On 12/08/2010 03:07 PM, Leif Hedstrom wrote:
Hi all,
there's been some discussions about cleaning up how our APIs (SDK)
deals with return values. Right now, it's sort of a mess, with
different APIs using different standards (e.g. return a POD data type,
return a TSReturnCode, return an int etc.). There are a few
suggestions on the table, each which has pros and cons. I'd like to
start the discussion on this, so we can come to a consensus and make
any changes sooner rather than later.
So, we had this discussion a while ago, and the consensus was to try to
unify the code on clear cut return codes. I've spent some time going
through a bunch of the APIs, and I've come to realize that many of them
could only "fail" in a debug build. Basically, the could would look like
e.g.
TSMLoc
TSMimeHdrFieldNextDup(TSMBuffer bufp, TSMLoc hdr, TSMLoc field)
{
if ((sdk_sanity_check_mbuffer(bufp) != TS_SUCCESS) ||
((sdk_sanity_check_mime_hdr_handle(hdr) != TS_SUCCESS) &&
(sdk_sanity_check_http_hdr_handle(hdr) != TS_SUCCESS))
|| (sdk_sanity_check_field_handle(field, hdr) != TS_SUCCESS)) {
return (TSMLoc)TS_ERROR_PTR;
}
This is the "error" case for this API, for all other cases, it'll return
a TSMLoc, either a valid pointer ("field found") or TS_NULL_MLOC ("not
found"). Here's the catch: This error case would only ever trigger in a
debug build, in a release build the sdk_sanity_check_XYZ are always no-ops.
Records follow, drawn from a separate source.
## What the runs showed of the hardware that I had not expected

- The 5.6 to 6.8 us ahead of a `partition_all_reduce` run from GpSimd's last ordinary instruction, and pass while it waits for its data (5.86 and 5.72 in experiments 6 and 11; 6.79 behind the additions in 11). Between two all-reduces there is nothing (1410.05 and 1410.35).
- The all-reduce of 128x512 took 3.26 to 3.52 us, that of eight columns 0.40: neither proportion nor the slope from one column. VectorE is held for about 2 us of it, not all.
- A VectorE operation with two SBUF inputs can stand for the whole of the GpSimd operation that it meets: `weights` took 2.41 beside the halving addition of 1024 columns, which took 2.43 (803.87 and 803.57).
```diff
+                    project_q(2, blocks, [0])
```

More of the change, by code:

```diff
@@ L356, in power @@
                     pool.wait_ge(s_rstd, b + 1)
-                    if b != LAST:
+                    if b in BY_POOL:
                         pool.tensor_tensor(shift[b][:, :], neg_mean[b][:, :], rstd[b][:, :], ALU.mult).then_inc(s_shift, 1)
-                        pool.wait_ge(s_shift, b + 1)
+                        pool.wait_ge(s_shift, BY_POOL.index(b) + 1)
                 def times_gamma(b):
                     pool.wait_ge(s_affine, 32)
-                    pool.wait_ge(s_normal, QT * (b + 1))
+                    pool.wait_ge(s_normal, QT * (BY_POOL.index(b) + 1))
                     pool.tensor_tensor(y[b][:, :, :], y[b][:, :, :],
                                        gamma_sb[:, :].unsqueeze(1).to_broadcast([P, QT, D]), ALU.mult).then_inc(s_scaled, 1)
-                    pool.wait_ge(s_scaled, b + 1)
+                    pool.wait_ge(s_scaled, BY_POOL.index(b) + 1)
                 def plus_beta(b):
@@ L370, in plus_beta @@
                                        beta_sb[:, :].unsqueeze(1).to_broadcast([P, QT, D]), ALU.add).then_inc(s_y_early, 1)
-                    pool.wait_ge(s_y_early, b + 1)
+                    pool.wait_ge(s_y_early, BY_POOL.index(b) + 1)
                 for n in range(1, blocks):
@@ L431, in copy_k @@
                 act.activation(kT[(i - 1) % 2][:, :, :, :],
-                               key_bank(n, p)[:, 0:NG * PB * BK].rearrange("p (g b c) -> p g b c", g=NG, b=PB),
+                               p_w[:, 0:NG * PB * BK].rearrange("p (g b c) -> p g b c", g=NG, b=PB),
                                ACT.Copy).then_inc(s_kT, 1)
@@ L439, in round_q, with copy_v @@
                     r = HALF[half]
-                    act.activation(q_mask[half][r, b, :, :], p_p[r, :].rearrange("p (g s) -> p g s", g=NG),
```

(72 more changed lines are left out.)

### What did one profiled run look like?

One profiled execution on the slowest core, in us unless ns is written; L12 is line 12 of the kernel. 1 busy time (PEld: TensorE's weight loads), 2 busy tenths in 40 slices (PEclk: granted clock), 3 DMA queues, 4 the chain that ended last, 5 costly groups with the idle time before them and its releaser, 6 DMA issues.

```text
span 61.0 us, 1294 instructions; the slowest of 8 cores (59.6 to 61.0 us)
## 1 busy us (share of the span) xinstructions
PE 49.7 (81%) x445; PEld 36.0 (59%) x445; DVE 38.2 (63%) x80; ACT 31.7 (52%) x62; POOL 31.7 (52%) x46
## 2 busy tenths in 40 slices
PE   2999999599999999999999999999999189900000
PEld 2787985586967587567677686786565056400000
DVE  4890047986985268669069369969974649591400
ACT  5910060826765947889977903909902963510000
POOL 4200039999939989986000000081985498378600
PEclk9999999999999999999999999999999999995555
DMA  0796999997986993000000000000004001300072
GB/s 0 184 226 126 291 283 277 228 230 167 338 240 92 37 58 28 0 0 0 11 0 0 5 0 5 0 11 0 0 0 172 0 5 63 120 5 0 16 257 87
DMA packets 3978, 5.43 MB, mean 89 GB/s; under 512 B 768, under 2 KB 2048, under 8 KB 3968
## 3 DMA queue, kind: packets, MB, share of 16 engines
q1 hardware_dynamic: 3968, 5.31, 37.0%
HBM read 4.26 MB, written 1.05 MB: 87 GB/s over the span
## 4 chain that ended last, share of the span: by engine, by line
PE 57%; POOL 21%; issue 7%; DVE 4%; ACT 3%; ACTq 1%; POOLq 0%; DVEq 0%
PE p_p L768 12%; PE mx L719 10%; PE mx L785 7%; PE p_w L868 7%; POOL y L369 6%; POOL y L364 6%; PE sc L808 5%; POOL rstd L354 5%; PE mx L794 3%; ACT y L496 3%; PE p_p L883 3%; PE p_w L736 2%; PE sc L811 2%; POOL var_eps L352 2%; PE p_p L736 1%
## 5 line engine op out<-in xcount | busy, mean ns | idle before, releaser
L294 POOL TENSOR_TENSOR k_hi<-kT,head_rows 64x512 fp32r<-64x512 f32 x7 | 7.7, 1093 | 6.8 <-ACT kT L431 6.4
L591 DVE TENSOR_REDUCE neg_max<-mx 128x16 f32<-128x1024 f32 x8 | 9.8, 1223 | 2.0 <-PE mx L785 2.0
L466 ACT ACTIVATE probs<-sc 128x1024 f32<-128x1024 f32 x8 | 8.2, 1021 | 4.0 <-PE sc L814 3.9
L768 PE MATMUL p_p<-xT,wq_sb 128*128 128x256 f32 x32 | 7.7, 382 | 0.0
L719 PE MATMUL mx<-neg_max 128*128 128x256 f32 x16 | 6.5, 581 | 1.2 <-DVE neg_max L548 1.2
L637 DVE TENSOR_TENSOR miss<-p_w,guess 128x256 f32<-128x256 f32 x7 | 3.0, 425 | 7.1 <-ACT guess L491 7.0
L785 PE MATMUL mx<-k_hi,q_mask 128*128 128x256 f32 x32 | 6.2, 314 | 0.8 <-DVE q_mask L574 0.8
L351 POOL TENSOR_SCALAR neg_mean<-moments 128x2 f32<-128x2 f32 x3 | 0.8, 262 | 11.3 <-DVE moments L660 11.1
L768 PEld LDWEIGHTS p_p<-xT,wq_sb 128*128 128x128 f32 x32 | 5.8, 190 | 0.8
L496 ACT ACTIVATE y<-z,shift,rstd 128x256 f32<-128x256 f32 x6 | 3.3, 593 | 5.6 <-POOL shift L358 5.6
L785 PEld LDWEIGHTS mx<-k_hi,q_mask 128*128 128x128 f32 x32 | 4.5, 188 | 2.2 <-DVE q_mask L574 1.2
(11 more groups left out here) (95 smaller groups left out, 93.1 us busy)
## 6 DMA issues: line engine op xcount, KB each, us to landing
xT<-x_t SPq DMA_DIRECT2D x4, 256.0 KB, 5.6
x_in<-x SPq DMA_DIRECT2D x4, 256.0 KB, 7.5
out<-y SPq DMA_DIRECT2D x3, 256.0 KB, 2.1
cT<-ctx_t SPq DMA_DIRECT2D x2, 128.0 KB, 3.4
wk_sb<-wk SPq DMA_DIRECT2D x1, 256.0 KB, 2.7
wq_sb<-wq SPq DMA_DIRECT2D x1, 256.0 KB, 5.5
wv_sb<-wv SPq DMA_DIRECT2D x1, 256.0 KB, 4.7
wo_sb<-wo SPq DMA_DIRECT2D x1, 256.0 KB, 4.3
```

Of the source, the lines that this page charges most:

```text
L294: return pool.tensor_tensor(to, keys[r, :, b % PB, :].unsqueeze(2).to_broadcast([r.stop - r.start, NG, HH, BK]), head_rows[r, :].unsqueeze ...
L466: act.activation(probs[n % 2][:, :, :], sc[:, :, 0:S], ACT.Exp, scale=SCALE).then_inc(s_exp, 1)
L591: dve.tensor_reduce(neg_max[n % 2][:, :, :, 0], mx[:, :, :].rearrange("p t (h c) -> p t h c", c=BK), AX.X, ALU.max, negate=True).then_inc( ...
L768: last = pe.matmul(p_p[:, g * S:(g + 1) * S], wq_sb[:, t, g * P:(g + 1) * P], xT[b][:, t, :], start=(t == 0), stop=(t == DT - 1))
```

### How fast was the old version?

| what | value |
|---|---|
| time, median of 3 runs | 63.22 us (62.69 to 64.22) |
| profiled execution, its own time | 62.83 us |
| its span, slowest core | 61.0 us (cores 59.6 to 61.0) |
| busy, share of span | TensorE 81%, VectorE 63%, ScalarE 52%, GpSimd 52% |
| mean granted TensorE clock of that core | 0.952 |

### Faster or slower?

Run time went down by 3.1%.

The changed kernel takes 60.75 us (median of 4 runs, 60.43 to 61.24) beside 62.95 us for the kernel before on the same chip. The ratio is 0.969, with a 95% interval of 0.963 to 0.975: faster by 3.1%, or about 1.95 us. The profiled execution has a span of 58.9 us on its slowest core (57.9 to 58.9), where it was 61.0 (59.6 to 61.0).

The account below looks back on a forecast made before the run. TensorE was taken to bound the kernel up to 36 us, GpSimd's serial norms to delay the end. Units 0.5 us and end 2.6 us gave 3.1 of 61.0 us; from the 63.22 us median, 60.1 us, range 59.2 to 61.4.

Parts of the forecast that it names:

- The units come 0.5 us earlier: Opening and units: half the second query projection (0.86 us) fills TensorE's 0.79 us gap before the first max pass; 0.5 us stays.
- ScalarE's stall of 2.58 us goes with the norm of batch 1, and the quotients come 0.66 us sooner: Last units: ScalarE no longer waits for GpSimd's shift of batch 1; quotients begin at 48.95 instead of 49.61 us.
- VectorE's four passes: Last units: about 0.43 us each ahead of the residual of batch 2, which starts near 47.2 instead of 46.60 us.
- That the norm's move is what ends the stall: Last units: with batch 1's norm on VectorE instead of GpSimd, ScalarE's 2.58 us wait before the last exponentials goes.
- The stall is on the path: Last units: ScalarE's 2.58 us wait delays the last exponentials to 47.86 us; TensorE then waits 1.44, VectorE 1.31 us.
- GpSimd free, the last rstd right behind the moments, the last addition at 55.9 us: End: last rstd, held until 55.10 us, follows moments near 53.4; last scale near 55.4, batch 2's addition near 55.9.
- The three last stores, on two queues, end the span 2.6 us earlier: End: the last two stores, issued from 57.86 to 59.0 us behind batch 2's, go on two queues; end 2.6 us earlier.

To me, this is really undesirable behaviour, with the APIs having
completely different semantics depending on debug or release build (in
debug build we'd return e.g. a mystical TS_ERROR_PTR (or some other
special error value), which the plugin has to deal with or perhaps
crash), while in a release build the API would instantly crash. I'd
honestly rather prefer the "fail and crash quick and fast", particularly
in debug build.
To finish this up, and to be able to complete all these changes, I'd
like to discuss a few additional options to deal with this, please let
me know what you think. Some options are:
1) Change all sdk_sanity_check_XYZ() to be the equivalent of
ink_assert(), and change the usage accordingly. This means that a large
number of APIs can stay the way they are today (e.g. return TSMLoc),
and the return value can only be either "success" (not-NULL) or
"failure" (NULL). The usage of such APIs then becomes a simple
if (loc =TSMimeHdrFieldNextDup(bufp, hdr, field)) { ...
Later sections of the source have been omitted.